Collected data entries
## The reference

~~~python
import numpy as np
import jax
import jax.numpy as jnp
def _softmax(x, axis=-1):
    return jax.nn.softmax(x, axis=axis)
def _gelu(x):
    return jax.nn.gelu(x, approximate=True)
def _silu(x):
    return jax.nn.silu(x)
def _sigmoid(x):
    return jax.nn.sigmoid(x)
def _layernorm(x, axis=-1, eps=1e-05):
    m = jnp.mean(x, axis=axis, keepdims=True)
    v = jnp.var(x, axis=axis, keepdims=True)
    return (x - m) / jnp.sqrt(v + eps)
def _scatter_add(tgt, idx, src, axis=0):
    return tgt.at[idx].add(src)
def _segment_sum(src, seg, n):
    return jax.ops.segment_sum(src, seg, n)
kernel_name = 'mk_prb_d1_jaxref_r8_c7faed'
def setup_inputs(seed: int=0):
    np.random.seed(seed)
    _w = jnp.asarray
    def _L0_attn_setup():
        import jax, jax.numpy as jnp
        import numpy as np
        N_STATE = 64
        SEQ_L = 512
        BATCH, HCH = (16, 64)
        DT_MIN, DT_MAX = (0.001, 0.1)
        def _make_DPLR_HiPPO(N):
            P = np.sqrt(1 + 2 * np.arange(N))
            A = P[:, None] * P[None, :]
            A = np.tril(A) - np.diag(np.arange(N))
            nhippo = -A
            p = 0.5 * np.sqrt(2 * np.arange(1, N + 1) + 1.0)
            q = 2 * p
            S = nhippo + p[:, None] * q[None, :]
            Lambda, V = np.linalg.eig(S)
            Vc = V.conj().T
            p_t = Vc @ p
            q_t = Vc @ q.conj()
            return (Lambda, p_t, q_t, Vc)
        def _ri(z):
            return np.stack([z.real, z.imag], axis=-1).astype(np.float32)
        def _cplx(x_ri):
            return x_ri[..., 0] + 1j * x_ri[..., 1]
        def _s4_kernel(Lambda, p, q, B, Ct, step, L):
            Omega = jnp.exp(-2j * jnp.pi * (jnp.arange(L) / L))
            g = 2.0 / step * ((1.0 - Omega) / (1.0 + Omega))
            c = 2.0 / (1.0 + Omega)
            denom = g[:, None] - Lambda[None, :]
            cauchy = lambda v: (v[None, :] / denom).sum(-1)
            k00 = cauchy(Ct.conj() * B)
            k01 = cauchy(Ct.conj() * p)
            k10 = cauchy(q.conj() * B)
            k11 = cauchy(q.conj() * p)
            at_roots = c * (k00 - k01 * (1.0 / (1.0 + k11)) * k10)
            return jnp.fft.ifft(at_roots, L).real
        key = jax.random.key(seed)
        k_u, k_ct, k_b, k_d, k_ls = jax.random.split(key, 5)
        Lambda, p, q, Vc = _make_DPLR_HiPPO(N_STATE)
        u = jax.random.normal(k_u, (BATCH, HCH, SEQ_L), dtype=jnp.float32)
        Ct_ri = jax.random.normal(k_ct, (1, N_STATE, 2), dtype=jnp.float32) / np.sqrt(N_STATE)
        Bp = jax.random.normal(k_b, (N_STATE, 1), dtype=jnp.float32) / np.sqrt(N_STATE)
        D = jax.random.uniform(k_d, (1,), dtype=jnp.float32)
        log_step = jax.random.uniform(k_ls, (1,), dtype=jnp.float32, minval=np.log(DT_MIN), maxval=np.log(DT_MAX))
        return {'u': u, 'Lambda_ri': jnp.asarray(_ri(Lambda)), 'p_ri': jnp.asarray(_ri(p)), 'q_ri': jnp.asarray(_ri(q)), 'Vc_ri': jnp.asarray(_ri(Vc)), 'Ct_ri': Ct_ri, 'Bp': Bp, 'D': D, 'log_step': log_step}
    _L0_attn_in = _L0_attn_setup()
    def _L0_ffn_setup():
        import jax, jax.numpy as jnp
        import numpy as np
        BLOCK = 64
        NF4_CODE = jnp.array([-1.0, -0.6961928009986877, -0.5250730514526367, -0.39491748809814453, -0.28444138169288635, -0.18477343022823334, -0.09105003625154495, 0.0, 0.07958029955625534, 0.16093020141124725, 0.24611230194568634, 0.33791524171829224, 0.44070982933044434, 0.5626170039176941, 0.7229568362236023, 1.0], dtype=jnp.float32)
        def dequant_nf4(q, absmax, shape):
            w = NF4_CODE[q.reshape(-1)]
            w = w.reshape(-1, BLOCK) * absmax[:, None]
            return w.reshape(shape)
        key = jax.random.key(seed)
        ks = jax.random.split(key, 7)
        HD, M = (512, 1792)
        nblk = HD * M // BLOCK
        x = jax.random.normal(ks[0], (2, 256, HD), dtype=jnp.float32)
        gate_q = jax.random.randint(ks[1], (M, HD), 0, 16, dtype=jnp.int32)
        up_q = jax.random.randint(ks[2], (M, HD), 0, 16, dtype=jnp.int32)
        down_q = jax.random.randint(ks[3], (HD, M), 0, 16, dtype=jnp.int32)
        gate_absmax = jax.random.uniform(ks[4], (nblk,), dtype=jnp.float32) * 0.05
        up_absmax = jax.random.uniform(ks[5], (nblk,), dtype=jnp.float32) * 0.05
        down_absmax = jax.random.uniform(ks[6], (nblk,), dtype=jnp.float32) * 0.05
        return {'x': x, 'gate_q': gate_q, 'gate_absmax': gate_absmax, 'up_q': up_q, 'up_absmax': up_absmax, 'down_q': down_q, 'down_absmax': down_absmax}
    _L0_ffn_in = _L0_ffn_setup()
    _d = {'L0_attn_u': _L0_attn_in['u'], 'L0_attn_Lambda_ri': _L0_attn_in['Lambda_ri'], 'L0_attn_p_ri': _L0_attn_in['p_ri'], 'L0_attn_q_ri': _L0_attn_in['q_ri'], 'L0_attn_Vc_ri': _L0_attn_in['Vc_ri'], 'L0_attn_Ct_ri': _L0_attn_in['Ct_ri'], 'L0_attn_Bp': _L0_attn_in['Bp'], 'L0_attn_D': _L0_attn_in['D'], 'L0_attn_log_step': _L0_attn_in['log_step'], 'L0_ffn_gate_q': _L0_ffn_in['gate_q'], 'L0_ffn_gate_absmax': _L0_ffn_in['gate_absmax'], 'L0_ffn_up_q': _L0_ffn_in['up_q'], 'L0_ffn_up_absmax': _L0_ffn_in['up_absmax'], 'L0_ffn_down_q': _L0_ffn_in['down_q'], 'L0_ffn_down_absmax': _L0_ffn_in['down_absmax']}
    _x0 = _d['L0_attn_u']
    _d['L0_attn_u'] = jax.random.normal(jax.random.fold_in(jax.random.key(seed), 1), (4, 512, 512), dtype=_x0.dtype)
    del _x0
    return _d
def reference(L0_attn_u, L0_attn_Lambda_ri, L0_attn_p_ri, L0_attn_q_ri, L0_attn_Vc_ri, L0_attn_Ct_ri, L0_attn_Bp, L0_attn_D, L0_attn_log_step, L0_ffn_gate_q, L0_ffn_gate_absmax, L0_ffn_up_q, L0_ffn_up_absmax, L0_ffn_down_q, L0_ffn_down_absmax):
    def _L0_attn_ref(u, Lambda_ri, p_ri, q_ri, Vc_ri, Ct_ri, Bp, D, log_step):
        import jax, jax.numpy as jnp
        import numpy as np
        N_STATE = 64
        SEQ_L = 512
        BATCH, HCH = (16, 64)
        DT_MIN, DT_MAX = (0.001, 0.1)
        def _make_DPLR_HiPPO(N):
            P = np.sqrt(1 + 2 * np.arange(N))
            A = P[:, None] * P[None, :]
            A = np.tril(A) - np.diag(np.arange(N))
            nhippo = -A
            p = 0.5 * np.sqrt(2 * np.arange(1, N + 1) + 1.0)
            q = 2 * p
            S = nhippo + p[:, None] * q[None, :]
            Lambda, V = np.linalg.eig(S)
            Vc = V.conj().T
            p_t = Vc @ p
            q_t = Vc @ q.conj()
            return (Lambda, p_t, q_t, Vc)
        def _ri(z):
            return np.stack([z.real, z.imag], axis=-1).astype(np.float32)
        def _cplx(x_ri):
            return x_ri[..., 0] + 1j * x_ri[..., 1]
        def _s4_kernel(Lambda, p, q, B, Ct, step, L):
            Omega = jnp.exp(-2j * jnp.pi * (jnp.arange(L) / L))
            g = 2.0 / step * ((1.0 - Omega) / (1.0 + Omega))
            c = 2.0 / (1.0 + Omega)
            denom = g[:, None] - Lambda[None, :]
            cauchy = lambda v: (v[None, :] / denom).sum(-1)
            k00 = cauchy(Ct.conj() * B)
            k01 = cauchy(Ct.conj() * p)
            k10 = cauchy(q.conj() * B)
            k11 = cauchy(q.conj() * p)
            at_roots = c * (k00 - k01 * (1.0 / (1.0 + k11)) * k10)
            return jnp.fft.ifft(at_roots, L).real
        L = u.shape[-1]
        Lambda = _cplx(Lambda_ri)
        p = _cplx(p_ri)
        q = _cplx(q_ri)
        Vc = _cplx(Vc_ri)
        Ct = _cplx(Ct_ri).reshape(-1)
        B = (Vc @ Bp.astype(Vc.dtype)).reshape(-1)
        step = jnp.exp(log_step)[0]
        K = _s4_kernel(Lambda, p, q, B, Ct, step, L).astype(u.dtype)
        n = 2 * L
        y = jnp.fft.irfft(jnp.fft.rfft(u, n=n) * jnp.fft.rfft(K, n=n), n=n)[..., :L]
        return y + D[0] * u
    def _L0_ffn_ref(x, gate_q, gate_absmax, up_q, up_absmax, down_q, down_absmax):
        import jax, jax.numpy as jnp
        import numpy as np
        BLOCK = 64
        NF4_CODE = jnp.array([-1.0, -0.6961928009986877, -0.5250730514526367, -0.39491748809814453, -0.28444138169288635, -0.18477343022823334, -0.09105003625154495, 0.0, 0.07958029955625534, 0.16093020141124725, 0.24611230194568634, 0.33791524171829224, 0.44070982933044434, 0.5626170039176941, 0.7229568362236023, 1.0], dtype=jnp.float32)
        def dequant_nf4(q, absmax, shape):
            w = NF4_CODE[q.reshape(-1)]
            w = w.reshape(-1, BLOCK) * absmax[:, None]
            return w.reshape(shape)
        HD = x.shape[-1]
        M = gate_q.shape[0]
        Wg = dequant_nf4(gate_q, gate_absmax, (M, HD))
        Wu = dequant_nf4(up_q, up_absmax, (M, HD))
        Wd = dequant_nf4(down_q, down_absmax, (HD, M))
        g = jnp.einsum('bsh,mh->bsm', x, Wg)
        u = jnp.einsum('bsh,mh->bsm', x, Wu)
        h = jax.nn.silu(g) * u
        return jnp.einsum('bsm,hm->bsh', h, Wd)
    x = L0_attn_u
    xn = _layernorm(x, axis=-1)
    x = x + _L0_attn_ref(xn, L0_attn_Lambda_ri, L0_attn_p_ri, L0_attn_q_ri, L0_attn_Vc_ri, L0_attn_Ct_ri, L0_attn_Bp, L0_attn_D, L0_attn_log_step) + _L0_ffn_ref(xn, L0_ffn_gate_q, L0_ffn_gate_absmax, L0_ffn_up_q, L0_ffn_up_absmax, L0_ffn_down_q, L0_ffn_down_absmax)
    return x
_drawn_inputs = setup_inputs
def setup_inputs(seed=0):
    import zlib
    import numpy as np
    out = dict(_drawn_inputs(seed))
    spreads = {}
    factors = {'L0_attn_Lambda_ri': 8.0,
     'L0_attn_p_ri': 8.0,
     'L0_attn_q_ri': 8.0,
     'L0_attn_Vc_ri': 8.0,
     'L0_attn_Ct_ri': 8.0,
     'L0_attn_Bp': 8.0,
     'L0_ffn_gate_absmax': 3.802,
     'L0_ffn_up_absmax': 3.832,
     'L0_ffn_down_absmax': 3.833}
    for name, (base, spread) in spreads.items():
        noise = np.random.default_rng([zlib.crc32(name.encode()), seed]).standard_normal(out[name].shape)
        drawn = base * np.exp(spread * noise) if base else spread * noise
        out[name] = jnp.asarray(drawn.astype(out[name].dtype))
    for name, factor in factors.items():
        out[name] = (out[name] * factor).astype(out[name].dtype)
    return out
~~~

**REQUIRED ACTION:**
Your task is to restate, word for word, only those lines above that fall between the line holding "return jax.nn.sigmoid(x)" and the line holding "return jax.ops.segment_sum(src, seg, n)", inclusive.

**RESPONSE FOR THIS EXERCISE:**
    return jax.nn.sigmoid(x)
def _layernorm(x, axis=-1, eps=1e-05):
    m = jnp.mean(x, axis=axis, keepdims=True)
    v = jnp.var(x, axis=axis, keepdims=True)
    return (x - m) / jnp.sqrt(v + eps)
def _scatter_add(tgt, idx, src, axis=0):
    return tgt.at[idx].add(src)
def _segment_sum(src, seg, n):
    return jax.ops.segment_sum(src, seg, n)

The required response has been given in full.